Há também o efeito de filtragem. Texto na tela reduz a carga imposta pela velocidade da fala e por sotaques desconhecidos, protegendo a mensagem central do ruído sensorial. É homeostase informacional operando pelo servo-mecanismo digital.
2. Quem Produz a Legenda
A televisão impõe a legenda de cima para baixo. Na rede social, ela é coproduzida — e esse é o núcleo do conceito de legendagem participativa.
- O espectador como auditor. Comentários e hashtags como #CaptionPlease transformam a audiência em sensor de erro.
- O criador como atuador. Movidos por engajamento e pelo que a literatura de HCI chama de cuidado comunitário, criadores gastam horas revisando texto para não excluir ninguém.
- A comunidade como memória. No YouTube, o acervo de legendas comunitárias — descontinuado em 2020 por decisão corporativa — representava milhares de horas de trabalho voluntário que evaporaram de uma vez.
3. O Palco e a Cela
Mesmo com IA generativa disponível, o trabalho invisível dos criadores continua colossal. As plataformas montaram uma versão específica das Celas Douradas: oferecem o palco, mas entregam ferramentas de edição rudimentares, quando não punitivas.
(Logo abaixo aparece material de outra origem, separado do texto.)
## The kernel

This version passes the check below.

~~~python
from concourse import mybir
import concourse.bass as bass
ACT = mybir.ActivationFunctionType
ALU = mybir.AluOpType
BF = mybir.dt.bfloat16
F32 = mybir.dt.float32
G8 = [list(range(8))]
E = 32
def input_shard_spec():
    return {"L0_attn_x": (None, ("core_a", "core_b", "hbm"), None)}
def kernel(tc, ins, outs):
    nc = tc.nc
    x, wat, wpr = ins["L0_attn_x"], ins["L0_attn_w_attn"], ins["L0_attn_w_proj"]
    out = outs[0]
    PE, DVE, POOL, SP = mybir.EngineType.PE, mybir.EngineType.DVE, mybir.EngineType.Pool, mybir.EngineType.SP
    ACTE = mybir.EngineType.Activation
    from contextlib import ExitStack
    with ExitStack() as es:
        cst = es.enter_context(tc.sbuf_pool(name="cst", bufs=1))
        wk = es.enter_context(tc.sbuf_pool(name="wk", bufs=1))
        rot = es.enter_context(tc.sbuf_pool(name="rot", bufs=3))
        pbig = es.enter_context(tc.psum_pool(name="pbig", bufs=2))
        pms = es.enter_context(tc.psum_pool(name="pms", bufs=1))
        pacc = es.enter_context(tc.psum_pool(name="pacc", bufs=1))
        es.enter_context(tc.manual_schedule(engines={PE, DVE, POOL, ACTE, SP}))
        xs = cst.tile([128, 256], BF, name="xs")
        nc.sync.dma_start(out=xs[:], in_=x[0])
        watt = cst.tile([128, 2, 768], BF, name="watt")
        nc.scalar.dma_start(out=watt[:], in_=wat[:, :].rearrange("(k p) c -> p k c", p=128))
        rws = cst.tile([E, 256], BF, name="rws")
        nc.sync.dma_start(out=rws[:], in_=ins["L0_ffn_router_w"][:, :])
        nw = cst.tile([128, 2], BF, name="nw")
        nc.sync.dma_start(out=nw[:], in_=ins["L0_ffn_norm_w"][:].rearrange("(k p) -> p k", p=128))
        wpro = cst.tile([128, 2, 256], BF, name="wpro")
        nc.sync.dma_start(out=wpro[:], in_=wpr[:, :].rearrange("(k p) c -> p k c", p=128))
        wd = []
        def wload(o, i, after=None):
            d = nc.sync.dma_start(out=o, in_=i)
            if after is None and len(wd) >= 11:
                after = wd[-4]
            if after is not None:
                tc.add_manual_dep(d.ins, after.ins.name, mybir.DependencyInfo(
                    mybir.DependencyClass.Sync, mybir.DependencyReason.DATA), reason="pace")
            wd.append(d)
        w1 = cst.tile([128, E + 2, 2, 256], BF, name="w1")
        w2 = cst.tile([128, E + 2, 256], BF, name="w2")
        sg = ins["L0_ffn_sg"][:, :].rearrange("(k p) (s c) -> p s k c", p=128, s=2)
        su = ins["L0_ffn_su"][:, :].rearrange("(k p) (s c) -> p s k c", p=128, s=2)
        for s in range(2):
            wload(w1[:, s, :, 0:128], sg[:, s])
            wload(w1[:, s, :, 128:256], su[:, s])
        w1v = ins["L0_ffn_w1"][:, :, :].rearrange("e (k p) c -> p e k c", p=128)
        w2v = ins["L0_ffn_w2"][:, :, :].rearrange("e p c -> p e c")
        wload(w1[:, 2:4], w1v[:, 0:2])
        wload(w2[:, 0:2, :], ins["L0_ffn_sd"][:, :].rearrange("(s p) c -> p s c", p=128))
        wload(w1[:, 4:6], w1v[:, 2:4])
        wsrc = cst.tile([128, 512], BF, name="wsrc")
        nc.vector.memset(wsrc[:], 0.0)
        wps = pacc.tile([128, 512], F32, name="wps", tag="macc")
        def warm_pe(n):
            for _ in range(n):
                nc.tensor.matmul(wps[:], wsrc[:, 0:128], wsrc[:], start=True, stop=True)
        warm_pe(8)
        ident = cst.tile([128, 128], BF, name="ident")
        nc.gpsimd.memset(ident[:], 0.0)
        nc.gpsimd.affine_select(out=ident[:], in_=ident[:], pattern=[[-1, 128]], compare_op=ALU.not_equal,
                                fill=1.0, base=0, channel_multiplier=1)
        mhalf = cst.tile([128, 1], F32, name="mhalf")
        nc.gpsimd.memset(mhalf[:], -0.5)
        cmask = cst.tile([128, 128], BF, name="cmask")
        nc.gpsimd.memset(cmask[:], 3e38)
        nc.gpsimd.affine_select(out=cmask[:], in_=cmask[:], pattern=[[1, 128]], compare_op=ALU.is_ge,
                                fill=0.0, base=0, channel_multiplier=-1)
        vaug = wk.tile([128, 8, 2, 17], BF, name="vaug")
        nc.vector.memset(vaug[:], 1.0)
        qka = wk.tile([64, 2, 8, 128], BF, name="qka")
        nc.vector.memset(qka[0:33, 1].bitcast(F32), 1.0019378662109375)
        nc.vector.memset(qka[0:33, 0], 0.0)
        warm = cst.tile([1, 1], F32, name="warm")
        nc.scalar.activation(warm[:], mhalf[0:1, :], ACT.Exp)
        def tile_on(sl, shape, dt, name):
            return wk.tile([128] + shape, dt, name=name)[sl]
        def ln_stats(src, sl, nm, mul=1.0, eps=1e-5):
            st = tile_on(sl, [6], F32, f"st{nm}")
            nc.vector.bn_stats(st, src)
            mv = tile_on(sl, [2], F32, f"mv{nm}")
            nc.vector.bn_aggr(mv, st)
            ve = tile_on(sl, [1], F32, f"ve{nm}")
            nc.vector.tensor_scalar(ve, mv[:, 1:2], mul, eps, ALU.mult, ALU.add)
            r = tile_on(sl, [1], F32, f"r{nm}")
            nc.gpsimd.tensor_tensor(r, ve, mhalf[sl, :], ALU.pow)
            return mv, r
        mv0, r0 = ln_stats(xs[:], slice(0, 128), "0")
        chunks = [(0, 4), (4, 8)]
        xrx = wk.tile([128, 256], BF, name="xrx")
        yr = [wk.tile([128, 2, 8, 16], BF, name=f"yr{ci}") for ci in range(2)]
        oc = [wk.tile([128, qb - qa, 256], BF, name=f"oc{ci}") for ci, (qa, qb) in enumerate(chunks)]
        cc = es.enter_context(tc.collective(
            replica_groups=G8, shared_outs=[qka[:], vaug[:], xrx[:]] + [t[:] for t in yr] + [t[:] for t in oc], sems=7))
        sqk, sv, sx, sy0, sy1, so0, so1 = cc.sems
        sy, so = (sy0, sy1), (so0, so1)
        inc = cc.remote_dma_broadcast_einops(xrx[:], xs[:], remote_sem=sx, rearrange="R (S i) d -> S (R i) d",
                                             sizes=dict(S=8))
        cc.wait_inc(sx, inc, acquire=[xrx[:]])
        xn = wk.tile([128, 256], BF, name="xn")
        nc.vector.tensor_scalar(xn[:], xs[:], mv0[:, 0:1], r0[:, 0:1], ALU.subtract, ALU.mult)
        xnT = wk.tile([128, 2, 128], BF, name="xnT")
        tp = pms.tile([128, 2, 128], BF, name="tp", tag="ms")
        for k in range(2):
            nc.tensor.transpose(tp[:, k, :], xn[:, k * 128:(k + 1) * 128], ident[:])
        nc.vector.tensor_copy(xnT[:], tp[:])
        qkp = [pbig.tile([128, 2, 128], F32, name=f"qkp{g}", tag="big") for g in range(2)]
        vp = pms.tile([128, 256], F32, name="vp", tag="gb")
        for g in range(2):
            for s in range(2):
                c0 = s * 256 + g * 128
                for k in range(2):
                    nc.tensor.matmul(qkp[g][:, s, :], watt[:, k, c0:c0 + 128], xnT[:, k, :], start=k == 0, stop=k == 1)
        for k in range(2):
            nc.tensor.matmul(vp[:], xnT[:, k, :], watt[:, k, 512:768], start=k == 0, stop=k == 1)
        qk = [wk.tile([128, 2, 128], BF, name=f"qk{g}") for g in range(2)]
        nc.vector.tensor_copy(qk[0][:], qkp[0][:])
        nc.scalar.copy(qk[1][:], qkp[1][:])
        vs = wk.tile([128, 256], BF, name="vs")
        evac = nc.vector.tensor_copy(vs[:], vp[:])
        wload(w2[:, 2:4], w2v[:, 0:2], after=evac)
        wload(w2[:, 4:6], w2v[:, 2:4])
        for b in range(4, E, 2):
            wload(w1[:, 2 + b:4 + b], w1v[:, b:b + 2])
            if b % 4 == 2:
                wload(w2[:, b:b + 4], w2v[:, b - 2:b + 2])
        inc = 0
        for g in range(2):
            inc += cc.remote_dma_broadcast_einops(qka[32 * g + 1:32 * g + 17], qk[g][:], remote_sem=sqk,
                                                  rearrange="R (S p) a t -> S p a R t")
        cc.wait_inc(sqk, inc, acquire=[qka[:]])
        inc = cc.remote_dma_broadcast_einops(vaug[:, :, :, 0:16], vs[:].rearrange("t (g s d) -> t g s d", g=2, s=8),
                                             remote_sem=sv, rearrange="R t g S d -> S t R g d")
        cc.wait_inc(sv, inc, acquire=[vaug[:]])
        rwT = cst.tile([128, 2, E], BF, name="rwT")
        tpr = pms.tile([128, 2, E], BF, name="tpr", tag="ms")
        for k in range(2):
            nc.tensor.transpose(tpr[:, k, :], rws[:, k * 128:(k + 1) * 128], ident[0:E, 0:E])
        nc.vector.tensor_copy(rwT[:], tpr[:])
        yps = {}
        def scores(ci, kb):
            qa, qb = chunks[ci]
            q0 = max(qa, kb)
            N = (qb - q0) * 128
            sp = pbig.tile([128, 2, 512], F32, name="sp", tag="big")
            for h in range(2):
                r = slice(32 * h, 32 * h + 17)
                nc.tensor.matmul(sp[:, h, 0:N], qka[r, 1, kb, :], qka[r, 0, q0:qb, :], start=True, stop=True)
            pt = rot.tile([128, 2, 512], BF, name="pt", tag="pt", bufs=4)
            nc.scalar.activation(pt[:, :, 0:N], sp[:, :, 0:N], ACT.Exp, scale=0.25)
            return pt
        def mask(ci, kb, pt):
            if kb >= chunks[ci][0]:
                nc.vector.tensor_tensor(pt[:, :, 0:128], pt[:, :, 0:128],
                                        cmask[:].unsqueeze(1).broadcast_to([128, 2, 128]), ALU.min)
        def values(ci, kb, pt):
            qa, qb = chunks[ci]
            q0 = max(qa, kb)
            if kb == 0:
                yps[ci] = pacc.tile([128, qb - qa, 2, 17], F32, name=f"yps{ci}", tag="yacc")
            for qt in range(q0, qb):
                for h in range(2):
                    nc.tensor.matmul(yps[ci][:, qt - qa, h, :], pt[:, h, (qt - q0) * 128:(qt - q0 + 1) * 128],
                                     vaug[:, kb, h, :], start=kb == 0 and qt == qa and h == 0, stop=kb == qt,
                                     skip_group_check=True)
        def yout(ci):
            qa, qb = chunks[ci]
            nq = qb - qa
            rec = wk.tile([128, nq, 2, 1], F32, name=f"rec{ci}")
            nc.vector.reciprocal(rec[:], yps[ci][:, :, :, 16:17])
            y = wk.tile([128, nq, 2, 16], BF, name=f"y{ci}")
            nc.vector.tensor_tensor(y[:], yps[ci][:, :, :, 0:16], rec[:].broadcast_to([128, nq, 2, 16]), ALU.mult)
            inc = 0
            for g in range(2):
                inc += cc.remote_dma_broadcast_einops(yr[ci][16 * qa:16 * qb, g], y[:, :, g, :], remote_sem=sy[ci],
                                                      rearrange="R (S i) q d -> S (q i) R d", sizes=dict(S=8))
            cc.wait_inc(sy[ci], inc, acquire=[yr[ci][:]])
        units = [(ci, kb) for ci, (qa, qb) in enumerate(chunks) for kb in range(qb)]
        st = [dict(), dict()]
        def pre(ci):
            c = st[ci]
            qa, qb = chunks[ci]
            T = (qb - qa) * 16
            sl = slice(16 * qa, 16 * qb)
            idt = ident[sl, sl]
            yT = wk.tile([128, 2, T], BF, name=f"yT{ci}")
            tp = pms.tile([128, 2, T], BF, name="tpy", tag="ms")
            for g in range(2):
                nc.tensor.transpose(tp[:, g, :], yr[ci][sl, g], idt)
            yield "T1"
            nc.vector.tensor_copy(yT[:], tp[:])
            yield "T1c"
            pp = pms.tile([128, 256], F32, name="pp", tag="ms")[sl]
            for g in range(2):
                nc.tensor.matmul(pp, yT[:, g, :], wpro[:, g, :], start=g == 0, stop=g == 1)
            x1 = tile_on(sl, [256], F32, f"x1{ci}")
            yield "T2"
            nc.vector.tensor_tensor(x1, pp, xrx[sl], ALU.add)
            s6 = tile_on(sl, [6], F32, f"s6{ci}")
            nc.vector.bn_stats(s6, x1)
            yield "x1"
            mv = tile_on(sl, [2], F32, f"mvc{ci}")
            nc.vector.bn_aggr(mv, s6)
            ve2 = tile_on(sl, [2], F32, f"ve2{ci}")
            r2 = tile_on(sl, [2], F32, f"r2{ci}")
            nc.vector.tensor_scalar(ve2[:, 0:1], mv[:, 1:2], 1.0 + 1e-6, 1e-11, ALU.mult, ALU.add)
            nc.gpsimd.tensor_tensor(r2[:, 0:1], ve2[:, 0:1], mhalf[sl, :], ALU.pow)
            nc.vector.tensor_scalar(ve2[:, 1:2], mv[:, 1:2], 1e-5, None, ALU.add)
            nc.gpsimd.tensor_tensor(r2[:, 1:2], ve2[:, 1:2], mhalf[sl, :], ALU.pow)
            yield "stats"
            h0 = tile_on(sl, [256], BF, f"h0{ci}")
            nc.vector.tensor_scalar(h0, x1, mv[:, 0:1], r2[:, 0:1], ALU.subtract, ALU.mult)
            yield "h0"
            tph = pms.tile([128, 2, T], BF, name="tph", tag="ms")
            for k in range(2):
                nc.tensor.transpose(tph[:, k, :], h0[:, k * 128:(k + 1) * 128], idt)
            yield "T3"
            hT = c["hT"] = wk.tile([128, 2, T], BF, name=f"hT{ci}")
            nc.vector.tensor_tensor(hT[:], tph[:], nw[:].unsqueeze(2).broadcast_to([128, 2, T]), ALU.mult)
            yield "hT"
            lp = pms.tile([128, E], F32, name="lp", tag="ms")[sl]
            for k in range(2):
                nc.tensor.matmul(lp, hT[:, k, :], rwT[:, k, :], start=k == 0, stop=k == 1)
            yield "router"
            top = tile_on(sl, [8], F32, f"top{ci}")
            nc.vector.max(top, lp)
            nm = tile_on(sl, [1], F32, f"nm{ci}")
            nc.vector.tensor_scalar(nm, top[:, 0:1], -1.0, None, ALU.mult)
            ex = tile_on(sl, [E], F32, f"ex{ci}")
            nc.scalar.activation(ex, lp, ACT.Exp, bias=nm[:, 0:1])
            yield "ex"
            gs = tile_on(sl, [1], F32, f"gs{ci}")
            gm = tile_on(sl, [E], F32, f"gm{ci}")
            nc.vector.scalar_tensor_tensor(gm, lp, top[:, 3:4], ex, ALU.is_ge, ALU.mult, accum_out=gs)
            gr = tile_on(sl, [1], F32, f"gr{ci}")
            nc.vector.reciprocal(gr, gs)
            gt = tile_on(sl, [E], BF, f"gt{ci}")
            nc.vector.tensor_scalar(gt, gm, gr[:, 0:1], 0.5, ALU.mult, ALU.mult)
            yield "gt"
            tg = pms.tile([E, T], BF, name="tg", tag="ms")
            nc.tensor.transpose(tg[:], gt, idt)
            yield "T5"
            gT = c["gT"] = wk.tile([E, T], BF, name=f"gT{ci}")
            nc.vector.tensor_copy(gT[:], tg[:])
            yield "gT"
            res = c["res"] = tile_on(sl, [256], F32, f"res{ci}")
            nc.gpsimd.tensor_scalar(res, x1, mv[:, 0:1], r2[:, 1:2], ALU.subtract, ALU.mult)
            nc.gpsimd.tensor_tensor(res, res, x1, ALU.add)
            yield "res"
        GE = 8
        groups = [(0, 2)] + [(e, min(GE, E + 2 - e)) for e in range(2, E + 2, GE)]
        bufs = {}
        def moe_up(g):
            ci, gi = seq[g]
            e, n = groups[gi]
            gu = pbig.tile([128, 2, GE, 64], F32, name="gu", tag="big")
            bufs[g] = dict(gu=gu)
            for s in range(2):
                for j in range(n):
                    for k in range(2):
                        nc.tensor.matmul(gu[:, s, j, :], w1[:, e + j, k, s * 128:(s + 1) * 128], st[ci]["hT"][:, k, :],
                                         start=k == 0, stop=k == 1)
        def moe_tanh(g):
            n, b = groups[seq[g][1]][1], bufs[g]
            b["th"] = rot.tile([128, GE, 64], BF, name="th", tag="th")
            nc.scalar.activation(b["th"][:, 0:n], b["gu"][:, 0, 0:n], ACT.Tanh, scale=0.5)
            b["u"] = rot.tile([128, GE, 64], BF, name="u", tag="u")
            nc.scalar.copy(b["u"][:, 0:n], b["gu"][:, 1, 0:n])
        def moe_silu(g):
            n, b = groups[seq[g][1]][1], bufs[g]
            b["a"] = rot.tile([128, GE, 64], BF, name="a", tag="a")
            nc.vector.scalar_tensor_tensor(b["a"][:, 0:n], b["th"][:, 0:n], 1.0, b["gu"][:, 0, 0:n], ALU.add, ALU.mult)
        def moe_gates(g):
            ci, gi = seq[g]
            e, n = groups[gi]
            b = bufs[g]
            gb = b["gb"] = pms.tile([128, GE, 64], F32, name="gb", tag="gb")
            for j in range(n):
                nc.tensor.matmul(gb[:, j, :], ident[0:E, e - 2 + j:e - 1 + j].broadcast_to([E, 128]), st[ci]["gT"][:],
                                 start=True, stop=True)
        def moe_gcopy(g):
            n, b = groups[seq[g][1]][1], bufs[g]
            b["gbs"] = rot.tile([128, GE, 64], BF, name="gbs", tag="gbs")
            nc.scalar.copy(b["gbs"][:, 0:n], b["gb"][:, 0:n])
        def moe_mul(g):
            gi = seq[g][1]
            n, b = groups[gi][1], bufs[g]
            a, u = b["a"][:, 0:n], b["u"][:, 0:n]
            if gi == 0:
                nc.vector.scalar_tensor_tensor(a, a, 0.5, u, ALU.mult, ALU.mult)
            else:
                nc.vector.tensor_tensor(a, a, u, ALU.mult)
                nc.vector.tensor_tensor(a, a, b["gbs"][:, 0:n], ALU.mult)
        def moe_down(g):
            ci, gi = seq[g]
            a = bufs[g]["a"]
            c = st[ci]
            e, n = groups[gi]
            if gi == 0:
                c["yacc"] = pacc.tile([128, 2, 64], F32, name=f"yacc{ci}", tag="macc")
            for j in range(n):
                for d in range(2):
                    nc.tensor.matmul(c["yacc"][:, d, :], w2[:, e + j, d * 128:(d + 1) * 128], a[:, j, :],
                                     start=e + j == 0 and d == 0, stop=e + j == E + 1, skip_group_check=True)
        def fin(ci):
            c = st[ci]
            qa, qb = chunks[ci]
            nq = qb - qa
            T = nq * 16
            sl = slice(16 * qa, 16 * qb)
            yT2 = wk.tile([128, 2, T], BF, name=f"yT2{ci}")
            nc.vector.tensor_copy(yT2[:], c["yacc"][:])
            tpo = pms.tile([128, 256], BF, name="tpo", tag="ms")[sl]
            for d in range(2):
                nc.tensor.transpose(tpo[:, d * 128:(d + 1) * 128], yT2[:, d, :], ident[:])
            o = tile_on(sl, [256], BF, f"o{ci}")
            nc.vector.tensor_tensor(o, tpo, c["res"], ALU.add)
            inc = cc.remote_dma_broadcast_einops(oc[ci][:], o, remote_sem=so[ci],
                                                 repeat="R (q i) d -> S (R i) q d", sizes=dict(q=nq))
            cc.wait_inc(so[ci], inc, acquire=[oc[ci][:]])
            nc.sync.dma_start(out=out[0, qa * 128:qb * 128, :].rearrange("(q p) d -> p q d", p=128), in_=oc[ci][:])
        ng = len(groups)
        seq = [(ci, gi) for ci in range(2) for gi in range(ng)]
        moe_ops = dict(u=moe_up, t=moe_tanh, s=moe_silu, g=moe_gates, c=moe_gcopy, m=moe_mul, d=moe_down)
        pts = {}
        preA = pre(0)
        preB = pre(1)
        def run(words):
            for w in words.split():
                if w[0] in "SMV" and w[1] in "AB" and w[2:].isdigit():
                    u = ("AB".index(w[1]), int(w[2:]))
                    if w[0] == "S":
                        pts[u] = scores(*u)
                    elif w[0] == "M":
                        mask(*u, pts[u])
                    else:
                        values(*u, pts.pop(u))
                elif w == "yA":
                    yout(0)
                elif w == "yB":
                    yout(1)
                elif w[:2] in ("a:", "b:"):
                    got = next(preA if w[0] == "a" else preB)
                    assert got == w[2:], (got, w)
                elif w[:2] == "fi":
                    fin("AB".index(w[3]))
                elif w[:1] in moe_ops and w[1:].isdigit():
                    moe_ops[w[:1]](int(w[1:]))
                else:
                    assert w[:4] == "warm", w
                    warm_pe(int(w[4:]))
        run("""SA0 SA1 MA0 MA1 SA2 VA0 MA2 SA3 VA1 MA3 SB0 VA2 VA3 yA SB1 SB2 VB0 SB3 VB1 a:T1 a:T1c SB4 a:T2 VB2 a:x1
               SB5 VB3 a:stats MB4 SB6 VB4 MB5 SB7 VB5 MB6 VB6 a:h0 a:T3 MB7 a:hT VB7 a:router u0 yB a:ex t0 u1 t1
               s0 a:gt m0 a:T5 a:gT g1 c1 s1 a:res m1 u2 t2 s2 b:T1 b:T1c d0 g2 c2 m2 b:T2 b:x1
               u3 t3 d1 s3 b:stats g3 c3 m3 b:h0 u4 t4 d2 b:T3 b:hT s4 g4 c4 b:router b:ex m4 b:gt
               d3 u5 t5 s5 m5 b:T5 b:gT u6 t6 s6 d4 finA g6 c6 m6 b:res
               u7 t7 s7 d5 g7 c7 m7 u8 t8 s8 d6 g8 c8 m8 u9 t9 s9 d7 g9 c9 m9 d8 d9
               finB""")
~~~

Criadores surdos enfrentam um obstáculo adicional, e ele é constrangedor. Algoritmos de moderação classificam movimentos de Libras como gesto proibido ou spam, e derrubam conteúdo por insuficiência de diversidade nos dados de treinamento. A tecnologia constrói barreira exatamente no gesto de tentar remover barreira.
4. Além do Texto
O que se considera “legível” está se expandindo.
- OnomaCap — sistemas que convertem som ambiente em onomatopeia culturalmente reconhecível: explosão, riso, batida. Devolve a camada emocional do áudio a quem não o escuta.
- SiAMP — players que integram Libras, legenda e audiodescrição numa interface única e personalizável.
A direção é clara. A IA tende a sair do papel de gerador automático e assumir o de suporte à criatividade assistida, cuidando da precisão técnica enquanto o criador decide estilo e emoção.
Um Compromisso com o Outro
Legenda é o elo entre criador, algoritmo e usuário. E é prova de que a internet, com toda a automação disponível, ainda depende de alguém decidir se importar com clareza e inclusão.
Legendar um vídeo não é acrescentar texto. É abrir uma porta para uma mente que, sem aquele esforço, ficaria do lado de fora.